The much-anticipated Apple iphone goes on sale in the UK on November 9. No doubt there will be hordes of Apple fans queuing outside Carphone Warehouse and outlets of O2 mobile – the smug operator which secured the contract to become the only supplier in Britain.
But does the new phone deliver or is it all just a load of hype? And will it retain its gloss for the duration of an expensive 18-month contract. Frankly, I don’t think so, but here are 50 other things you should consider before parting with your cash:
1. The handset is expensive. It’s even got Steve Ballmer, CEO of Microsoft, chuckling over it like an over excited schoolboy. Unlike some of the other top phones out there, you can’t get the iPhone for free even if you pay the top tariff price of £55 a month. You have to pay an up-front fee of £269. Over 18-months, that adds up to a whopping £1,259.

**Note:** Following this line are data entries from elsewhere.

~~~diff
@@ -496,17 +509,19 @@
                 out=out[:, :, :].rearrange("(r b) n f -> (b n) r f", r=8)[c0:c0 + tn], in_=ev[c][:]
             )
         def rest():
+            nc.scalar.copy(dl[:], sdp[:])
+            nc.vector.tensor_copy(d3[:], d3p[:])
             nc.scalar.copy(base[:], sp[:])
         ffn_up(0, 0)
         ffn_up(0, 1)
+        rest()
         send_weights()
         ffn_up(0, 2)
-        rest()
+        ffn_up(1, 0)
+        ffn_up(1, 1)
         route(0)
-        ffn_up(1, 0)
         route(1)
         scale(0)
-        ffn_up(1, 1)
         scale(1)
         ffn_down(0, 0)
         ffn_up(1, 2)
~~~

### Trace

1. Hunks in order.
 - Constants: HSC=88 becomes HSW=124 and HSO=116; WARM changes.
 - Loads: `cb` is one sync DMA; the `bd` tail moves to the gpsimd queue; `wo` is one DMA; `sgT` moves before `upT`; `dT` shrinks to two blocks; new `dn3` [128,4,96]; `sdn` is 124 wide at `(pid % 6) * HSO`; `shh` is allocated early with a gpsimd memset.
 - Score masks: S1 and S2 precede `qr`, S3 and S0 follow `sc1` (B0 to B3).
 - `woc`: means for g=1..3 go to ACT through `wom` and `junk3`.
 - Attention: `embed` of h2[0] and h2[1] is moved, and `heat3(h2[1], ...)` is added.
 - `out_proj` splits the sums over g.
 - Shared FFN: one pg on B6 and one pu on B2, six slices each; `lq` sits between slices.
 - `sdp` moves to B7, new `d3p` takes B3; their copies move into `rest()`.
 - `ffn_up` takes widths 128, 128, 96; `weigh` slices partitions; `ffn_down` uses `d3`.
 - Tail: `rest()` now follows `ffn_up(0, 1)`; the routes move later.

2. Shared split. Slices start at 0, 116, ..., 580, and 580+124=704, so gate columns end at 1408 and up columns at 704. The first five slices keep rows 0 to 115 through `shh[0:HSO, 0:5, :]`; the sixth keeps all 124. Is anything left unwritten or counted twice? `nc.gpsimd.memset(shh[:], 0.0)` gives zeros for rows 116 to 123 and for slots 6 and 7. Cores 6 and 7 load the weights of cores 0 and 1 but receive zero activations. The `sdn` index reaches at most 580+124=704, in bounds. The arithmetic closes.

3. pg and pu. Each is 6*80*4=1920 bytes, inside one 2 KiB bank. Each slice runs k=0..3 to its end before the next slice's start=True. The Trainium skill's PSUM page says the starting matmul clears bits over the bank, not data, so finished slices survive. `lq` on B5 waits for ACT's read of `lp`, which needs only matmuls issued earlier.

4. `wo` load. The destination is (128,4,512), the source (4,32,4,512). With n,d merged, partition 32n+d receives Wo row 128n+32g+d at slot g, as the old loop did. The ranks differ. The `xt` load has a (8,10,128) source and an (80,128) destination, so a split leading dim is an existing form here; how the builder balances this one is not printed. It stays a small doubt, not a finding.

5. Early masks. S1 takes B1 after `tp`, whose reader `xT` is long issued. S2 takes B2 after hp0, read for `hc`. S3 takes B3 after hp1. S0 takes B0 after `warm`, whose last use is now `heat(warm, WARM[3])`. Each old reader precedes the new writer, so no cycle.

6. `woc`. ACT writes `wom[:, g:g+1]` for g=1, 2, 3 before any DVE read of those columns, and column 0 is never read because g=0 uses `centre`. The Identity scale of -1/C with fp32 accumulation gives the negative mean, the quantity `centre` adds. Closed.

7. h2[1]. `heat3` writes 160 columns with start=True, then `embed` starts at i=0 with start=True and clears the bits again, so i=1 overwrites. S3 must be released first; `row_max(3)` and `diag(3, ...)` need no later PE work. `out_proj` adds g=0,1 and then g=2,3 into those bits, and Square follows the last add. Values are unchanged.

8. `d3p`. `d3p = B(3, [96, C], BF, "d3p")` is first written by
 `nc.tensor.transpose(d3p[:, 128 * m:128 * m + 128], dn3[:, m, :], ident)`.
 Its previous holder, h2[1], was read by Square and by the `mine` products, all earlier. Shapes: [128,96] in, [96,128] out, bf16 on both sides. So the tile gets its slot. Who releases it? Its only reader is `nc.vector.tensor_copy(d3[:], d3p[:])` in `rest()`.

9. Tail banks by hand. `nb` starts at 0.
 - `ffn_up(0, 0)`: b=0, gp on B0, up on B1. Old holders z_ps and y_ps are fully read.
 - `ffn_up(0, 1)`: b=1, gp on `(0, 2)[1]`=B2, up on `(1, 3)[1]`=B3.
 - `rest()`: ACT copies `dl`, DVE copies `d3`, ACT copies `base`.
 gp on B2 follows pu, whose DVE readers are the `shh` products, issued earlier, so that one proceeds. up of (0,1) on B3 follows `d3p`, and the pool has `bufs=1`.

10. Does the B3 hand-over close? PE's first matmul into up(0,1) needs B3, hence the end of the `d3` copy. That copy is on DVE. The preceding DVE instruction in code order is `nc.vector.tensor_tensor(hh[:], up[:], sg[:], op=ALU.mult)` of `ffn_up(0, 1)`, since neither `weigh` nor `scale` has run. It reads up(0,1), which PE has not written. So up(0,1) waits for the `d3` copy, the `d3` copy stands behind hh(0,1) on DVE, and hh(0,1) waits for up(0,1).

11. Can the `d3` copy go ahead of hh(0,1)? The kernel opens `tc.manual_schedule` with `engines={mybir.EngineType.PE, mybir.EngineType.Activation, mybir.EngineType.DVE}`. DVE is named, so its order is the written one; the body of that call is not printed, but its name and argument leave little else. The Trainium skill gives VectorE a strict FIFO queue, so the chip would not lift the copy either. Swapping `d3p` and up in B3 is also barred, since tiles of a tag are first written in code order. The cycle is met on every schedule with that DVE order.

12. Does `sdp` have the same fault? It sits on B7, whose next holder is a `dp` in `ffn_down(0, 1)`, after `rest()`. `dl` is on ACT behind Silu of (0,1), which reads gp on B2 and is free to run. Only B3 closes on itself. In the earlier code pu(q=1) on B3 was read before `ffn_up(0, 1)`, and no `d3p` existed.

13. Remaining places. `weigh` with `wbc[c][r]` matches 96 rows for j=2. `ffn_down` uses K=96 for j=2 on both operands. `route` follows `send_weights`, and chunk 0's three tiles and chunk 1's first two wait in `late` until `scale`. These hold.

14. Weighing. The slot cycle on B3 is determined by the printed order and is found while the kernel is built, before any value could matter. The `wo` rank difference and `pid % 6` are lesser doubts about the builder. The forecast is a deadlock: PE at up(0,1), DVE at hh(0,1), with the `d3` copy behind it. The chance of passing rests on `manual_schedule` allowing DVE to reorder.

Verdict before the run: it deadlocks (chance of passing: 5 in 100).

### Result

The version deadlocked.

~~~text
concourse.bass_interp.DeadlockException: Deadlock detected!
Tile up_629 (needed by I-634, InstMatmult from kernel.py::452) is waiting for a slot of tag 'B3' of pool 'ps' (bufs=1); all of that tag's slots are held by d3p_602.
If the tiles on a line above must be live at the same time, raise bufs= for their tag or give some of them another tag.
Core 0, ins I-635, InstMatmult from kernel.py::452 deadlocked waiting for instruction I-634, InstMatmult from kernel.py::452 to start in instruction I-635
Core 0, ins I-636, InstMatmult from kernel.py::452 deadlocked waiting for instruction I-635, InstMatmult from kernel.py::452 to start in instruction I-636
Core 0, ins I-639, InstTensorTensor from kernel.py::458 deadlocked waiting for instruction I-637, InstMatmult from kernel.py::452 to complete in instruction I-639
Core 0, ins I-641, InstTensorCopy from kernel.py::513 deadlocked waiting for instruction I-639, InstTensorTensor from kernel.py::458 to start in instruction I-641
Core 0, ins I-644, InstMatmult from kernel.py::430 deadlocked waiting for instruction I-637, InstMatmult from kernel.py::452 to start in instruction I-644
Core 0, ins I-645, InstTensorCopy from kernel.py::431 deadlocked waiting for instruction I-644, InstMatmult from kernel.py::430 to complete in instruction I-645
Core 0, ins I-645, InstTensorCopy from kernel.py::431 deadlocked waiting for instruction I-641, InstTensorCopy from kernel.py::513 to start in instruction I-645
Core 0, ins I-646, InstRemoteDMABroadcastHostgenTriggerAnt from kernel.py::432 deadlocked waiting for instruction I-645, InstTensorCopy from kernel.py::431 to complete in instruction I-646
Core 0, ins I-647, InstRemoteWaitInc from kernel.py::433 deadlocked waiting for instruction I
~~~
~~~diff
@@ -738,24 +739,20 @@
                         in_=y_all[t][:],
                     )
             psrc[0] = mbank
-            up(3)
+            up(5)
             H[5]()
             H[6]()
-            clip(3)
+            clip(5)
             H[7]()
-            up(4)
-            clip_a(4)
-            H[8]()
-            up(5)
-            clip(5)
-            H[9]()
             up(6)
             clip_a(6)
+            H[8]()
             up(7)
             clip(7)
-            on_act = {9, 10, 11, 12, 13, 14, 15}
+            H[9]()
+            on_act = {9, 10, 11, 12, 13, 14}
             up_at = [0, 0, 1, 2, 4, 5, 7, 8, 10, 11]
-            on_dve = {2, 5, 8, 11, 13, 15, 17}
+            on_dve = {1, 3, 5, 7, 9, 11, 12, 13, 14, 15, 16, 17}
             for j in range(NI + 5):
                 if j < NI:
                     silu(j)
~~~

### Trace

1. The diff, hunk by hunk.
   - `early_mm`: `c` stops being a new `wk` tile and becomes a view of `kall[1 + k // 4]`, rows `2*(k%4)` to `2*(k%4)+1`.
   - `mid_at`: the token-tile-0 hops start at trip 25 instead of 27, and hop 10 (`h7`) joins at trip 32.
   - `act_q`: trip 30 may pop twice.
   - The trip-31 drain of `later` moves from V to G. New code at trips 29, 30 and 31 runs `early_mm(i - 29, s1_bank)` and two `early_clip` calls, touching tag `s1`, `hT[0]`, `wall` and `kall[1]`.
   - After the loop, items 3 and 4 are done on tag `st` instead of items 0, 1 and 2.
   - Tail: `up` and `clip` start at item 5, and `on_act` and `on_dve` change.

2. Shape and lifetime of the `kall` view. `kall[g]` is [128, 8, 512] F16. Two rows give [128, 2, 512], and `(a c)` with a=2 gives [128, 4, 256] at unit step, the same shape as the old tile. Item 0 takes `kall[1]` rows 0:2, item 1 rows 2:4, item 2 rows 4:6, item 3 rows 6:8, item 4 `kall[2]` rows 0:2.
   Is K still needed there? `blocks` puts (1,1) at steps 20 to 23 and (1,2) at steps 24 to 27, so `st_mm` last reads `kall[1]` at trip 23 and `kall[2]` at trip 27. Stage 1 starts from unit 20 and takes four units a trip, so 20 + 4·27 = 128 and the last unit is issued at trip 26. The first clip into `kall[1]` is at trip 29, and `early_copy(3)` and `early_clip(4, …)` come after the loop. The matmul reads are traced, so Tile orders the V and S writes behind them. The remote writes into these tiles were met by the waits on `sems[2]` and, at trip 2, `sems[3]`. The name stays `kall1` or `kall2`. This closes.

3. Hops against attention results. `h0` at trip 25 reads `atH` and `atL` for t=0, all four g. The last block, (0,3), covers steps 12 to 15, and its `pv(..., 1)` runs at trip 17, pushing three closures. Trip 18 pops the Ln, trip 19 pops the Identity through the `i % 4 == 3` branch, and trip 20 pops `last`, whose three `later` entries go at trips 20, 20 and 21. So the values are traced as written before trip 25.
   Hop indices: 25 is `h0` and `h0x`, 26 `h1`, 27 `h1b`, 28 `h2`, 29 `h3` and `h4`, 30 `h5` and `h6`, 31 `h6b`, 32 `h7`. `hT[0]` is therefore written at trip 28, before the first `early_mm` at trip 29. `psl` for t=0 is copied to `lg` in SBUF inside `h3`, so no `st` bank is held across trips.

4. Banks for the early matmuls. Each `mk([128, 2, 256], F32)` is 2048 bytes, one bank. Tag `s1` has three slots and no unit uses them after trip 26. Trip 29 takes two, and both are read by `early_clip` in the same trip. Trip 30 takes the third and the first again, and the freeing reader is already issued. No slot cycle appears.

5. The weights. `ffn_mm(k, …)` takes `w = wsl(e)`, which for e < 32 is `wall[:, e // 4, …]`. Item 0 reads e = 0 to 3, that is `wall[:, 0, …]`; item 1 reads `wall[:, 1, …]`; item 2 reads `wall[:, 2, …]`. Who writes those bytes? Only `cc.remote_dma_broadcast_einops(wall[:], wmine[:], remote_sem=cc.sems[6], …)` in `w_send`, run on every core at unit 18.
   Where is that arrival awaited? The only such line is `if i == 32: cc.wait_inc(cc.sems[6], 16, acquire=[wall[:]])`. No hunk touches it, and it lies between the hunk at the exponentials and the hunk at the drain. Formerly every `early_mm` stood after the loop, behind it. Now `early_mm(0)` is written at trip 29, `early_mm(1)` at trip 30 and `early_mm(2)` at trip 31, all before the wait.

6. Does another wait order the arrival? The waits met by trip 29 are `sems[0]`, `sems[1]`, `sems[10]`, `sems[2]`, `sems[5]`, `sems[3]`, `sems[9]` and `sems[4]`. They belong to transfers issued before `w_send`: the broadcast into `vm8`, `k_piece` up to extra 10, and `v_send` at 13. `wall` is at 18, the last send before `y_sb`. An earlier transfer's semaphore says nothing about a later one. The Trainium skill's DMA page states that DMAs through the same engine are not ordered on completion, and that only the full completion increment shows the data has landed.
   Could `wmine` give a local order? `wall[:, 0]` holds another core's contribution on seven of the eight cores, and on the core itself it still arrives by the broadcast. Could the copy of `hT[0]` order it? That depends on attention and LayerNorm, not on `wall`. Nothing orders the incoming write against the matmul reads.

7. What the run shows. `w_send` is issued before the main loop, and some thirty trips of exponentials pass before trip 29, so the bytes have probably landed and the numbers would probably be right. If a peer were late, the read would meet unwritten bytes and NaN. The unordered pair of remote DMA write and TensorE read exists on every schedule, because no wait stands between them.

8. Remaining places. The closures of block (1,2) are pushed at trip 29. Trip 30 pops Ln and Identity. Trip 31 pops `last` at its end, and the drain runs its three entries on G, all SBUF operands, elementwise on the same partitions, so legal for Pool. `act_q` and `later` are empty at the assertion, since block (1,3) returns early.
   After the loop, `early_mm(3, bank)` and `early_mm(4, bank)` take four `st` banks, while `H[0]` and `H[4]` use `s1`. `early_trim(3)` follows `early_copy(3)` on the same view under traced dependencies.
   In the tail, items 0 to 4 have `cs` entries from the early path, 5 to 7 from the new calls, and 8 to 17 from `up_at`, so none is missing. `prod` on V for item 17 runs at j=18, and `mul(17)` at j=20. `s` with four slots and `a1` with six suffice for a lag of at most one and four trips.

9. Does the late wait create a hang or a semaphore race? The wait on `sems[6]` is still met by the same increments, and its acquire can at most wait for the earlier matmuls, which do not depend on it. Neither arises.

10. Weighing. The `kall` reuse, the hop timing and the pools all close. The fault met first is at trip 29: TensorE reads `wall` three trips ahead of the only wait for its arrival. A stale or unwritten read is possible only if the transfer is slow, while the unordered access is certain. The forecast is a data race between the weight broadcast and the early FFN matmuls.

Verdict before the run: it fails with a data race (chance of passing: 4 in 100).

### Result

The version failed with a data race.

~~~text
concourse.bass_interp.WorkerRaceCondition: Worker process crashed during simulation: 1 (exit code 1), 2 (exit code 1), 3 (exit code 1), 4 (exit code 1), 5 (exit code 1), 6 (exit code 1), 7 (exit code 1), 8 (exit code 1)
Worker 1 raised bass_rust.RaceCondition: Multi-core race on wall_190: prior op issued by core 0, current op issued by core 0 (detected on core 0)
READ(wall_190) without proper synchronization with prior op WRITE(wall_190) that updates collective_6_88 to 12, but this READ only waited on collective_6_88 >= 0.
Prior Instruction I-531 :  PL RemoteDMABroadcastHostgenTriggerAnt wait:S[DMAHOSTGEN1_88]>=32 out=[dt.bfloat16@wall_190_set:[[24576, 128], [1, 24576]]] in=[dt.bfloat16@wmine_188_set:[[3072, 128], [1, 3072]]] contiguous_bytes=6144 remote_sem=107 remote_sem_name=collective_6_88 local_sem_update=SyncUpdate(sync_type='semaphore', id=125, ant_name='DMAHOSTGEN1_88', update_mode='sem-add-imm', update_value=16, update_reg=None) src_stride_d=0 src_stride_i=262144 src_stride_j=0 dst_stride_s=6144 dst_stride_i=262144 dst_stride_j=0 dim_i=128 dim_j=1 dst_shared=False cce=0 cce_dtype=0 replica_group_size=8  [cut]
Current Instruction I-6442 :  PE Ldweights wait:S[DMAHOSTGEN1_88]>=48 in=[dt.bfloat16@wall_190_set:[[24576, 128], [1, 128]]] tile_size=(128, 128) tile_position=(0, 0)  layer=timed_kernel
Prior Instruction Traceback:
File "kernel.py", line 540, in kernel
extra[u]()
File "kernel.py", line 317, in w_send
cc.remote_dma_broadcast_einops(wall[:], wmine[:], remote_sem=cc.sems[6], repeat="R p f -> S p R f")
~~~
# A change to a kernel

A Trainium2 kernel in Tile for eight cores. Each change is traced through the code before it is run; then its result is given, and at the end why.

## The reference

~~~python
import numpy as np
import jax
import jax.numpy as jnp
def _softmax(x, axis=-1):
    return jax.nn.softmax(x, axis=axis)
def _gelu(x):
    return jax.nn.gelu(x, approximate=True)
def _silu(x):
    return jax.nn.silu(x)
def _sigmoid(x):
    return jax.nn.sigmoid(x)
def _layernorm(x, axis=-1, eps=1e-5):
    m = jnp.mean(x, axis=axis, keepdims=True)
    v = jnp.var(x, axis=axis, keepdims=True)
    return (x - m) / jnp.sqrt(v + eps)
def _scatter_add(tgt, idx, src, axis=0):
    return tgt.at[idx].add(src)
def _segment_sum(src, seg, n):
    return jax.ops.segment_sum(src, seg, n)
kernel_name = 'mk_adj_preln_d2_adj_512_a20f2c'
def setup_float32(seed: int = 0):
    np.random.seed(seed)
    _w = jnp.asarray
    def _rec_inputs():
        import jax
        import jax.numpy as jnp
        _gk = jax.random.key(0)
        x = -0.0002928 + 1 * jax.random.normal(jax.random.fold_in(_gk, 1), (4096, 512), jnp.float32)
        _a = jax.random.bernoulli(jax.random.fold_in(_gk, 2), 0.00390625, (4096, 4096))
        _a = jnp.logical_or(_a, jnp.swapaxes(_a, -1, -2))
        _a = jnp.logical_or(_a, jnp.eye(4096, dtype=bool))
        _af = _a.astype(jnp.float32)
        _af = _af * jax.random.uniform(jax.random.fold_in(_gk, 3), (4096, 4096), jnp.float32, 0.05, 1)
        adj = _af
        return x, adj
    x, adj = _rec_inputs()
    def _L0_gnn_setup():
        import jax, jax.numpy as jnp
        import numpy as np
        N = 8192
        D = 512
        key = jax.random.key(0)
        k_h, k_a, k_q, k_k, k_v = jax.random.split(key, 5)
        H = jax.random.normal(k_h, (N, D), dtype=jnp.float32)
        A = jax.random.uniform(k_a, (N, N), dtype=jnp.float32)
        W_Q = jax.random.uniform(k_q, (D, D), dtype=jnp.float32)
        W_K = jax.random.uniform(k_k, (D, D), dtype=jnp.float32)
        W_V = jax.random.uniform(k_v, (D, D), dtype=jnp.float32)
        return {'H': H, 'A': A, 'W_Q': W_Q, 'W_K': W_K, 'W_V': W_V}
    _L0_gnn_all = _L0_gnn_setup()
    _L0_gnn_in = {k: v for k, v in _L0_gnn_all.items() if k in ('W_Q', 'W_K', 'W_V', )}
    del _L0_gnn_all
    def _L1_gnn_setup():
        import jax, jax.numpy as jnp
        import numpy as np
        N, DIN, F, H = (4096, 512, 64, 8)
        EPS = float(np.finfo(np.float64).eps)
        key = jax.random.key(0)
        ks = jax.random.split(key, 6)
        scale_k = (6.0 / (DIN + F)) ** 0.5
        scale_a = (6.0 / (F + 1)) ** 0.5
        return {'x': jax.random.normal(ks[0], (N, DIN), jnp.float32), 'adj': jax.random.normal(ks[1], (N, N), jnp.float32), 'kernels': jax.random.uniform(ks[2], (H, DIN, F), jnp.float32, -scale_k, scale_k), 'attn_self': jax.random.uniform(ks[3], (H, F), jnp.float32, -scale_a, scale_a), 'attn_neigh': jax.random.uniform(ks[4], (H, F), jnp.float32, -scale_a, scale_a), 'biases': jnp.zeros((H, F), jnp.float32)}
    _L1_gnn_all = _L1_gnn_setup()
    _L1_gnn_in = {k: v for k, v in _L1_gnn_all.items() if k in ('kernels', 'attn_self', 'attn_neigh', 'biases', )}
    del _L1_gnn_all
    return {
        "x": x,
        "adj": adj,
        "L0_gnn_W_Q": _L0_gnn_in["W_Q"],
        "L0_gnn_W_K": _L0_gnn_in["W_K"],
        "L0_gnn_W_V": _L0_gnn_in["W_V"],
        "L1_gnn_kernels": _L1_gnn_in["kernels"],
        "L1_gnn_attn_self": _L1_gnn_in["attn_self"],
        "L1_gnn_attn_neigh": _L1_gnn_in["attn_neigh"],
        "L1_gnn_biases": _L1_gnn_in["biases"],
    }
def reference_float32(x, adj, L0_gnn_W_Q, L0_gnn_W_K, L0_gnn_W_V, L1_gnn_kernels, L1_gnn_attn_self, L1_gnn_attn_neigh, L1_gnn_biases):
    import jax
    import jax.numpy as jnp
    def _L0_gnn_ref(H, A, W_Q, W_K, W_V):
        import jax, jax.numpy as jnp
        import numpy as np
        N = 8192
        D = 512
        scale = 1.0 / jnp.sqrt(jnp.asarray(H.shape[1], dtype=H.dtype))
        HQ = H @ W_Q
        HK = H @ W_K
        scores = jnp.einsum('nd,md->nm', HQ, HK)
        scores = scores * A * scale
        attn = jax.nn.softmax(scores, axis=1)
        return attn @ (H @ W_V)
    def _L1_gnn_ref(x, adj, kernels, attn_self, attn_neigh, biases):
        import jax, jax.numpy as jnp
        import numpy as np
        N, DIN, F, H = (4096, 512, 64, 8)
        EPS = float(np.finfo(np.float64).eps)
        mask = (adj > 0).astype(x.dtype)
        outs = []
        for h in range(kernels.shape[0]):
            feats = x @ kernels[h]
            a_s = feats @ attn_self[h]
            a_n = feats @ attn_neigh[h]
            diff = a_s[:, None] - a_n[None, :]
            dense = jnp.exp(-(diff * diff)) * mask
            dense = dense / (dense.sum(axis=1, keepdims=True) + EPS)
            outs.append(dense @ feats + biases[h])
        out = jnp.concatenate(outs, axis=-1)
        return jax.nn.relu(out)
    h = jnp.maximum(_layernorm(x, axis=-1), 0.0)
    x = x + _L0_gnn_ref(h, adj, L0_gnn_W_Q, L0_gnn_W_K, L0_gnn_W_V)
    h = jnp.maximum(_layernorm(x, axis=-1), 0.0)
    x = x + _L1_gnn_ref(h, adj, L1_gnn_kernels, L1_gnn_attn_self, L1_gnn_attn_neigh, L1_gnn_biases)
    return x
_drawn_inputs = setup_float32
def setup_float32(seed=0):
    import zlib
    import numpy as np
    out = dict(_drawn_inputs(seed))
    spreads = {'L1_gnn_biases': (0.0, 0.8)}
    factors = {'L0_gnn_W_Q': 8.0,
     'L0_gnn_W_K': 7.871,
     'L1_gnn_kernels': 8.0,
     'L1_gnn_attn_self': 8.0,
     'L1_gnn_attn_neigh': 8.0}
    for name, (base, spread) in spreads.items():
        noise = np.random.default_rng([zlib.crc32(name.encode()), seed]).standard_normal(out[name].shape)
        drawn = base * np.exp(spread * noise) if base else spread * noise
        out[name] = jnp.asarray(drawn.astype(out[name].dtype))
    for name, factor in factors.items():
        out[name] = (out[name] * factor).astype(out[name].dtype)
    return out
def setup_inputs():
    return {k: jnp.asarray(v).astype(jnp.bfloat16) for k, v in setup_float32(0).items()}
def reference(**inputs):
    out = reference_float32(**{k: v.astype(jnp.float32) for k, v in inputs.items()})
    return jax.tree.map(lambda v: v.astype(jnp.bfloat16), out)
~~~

2. Compare these prices with say T-mobile’s Flext 35 Web n Walk max tariff. For £32.50 a month, you get 450 free calls and 900 texts a month as well as “unlimited” internet surfing. You also get the feature rich Nokia N95 handset for free – costing you a total of £610.98 over 18 months. Don’t just take my word for it. Check out the analysis here by the technology website Cnet.
3. If you’re still determined to get an iPhone, you could of course try innovative ways to raise the money like begging on the street like this guy.
4. But once you have the money, you may end up having to queue like this.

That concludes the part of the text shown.